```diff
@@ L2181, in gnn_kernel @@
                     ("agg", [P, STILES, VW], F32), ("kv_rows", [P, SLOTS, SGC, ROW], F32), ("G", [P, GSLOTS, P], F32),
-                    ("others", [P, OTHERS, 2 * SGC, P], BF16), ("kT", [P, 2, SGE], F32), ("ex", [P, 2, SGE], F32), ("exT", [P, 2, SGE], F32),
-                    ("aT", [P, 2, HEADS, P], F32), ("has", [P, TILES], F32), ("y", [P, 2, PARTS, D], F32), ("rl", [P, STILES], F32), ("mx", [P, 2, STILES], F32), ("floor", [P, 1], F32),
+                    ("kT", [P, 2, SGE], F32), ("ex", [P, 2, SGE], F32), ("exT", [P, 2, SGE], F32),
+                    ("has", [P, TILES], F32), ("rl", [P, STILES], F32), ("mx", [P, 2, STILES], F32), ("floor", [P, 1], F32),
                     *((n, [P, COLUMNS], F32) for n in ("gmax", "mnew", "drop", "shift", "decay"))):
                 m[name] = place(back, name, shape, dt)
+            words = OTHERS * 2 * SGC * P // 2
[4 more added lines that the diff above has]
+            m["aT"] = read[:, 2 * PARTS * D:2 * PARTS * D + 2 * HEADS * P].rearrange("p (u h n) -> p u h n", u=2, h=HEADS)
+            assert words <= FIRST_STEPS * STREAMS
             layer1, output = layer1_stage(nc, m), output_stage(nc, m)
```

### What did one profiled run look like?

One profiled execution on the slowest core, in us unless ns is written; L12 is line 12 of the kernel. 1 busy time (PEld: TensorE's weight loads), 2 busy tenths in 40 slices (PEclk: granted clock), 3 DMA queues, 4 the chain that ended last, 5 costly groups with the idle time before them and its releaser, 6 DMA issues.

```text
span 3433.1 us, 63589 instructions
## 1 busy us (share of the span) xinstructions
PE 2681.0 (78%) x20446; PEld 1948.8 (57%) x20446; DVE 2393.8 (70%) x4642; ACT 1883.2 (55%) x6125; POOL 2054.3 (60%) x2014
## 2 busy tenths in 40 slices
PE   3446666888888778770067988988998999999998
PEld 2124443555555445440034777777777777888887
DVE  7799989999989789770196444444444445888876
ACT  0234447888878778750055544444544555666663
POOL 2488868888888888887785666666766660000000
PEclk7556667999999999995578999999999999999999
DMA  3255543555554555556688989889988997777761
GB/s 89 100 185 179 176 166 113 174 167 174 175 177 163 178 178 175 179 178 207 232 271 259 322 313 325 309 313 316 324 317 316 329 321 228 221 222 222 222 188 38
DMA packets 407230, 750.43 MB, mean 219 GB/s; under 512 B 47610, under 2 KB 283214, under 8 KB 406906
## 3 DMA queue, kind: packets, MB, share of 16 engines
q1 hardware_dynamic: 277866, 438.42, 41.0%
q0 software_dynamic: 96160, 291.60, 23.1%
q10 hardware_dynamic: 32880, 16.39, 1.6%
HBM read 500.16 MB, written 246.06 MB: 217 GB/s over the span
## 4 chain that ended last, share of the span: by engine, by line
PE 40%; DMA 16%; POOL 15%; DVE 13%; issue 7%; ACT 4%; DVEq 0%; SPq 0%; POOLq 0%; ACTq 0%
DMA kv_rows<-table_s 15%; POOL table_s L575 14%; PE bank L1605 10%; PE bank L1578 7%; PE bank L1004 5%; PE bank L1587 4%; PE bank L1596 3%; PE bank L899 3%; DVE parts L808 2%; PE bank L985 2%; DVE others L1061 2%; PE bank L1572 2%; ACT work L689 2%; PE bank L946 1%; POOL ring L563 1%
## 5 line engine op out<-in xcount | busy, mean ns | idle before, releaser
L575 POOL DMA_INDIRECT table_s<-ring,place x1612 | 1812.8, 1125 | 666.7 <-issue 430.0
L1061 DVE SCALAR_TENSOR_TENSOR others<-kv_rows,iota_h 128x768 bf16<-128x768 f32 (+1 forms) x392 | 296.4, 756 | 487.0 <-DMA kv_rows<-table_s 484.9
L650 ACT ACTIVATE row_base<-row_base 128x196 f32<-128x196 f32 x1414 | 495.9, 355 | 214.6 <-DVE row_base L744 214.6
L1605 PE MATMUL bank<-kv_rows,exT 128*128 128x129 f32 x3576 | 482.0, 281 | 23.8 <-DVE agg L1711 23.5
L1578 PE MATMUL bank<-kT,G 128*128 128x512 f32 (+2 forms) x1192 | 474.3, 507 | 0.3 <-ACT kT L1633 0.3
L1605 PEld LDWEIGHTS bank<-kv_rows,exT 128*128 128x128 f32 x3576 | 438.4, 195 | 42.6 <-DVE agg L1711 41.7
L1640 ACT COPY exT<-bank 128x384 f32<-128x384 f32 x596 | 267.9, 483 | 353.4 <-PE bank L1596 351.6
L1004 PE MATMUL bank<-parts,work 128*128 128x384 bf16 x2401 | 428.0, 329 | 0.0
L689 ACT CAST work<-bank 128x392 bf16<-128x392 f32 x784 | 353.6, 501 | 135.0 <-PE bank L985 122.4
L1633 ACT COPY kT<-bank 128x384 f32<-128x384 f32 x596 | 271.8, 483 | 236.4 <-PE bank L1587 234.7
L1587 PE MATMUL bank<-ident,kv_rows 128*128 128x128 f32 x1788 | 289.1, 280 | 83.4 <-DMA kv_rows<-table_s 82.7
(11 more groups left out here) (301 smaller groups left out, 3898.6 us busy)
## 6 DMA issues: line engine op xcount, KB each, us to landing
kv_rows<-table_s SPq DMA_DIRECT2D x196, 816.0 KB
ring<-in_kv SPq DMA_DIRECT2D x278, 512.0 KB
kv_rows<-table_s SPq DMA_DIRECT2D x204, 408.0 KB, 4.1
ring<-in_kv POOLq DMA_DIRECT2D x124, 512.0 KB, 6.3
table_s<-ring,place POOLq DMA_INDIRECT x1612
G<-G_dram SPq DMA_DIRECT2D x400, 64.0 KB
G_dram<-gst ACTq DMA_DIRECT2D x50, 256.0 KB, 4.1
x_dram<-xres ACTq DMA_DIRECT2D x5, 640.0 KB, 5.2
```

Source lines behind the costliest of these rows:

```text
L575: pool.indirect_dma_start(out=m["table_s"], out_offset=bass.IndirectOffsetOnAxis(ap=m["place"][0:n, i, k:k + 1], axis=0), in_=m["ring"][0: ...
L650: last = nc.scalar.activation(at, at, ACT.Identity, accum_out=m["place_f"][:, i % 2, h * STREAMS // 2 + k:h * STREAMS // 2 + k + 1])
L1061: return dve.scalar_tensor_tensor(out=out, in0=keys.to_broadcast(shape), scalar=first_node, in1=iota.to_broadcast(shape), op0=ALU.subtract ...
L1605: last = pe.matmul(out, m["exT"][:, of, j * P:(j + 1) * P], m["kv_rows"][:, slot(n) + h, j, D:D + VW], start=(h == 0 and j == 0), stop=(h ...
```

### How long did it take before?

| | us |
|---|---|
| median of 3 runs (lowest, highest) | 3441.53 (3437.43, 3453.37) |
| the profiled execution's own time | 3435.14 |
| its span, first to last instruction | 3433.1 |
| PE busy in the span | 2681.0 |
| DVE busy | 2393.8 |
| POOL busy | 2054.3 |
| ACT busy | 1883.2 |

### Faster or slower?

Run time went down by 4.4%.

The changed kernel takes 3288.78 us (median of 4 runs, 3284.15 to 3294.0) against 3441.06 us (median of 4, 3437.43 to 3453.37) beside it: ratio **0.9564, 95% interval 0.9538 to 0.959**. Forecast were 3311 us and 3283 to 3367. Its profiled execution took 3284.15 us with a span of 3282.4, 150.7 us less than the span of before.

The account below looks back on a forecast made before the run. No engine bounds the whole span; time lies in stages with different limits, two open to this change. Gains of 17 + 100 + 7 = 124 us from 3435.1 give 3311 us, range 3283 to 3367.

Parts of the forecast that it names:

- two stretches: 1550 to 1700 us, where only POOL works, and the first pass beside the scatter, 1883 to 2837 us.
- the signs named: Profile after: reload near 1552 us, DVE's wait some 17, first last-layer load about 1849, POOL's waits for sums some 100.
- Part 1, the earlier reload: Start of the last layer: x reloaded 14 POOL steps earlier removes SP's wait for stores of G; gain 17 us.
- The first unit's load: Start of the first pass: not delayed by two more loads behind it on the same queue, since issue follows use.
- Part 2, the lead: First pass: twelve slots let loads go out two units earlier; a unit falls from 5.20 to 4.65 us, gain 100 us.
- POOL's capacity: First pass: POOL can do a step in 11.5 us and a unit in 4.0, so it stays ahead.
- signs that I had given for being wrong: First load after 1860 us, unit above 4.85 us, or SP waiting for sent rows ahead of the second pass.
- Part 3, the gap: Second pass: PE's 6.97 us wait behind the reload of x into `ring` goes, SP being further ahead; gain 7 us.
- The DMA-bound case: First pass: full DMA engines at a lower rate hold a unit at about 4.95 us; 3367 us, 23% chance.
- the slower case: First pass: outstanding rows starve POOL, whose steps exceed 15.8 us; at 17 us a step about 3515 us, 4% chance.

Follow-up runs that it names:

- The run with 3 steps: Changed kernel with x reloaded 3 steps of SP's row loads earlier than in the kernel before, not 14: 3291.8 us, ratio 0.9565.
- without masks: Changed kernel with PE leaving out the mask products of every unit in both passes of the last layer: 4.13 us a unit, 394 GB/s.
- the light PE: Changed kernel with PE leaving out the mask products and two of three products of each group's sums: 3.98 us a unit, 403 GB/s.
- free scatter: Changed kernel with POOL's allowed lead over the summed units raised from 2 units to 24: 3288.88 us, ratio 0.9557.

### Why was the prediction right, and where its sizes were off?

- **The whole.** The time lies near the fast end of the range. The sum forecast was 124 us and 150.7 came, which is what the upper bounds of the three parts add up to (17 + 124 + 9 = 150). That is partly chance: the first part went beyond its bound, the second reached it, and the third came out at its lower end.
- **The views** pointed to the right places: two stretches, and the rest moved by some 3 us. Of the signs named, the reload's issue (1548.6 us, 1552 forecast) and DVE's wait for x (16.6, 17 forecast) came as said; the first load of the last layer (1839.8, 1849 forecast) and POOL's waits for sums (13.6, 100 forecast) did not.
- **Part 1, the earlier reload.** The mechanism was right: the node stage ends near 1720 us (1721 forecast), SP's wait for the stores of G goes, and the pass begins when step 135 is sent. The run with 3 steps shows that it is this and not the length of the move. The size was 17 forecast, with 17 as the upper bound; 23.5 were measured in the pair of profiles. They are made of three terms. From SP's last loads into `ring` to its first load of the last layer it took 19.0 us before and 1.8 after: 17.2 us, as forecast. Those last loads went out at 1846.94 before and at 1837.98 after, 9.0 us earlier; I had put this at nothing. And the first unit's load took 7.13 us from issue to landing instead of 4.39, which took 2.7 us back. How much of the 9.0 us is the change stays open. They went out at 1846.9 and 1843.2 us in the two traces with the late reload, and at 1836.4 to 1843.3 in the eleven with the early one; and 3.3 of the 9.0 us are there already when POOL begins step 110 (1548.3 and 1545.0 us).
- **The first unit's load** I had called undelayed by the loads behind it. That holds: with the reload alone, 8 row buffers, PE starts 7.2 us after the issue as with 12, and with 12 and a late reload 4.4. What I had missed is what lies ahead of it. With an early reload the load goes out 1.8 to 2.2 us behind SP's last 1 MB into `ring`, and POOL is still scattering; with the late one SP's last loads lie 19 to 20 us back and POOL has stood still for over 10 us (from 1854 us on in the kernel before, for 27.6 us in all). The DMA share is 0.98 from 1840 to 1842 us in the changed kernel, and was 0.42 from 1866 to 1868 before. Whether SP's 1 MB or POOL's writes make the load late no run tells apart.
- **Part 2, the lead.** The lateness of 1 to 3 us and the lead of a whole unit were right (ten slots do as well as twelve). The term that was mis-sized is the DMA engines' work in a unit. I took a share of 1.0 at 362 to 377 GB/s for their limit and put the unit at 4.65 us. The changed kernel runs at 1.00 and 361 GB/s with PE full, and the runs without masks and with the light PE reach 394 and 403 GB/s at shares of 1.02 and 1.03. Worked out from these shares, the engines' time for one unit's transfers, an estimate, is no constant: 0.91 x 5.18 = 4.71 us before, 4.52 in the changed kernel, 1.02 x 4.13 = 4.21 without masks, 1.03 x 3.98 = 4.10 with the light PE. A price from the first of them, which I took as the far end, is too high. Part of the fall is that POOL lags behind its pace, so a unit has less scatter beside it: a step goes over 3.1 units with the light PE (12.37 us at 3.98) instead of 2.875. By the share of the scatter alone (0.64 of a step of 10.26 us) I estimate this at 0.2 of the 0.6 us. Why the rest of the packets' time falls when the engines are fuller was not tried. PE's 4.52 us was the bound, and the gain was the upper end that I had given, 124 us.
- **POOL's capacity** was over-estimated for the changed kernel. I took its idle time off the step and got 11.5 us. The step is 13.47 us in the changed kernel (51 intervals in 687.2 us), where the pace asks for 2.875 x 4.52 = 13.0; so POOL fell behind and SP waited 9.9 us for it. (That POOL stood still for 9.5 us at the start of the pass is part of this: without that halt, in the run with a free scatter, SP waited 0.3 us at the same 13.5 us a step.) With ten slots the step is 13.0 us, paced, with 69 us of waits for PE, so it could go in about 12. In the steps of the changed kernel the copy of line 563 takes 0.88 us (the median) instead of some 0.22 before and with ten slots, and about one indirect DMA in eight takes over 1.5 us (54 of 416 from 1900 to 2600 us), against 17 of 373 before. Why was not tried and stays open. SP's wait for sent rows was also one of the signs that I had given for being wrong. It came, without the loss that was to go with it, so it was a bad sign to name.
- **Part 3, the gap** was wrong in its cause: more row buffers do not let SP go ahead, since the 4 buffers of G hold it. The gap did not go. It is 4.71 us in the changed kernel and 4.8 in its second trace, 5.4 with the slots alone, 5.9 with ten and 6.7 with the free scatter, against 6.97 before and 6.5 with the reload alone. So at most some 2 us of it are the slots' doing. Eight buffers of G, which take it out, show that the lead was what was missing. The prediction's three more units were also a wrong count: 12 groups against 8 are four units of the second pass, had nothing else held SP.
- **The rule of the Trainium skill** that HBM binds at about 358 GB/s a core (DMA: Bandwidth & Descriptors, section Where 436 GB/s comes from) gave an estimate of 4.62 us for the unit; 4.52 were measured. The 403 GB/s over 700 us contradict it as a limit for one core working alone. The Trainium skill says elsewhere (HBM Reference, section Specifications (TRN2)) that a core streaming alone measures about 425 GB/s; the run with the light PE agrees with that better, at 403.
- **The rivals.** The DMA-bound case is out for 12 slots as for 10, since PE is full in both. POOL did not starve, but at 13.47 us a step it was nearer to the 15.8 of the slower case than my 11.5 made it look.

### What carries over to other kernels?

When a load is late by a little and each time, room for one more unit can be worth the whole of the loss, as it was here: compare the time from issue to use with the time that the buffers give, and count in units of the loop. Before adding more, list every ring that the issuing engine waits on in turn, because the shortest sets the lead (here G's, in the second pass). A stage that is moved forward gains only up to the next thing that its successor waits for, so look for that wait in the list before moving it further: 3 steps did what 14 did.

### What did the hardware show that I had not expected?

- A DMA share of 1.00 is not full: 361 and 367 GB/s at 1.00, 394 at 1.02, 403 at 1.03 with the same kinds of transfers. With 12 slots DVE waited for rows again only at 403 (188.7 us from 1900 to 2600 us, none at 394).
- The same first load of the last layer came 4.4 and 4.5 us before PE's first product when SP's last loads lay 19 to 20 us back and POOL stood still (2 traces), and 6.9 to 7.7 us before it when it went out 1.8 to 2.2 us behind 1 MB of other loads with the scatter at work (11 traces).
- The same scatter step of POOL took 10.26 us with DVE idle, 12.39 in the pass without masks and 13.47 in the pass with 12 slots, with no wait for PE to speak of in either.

============

▶ _Your task_
All lines in the data above from the one with "- free scatter: Changed" through the one with "### Why was" must be repeated exactly, and no others.

▶ _Completed exercise_
- free scatter: Changed kernel with POOL's allowed lead over the summed units raised from 2 units to 24: 3288.88 us, ratio 0.9557.

### Why was the prediction right, and where its sizes were off?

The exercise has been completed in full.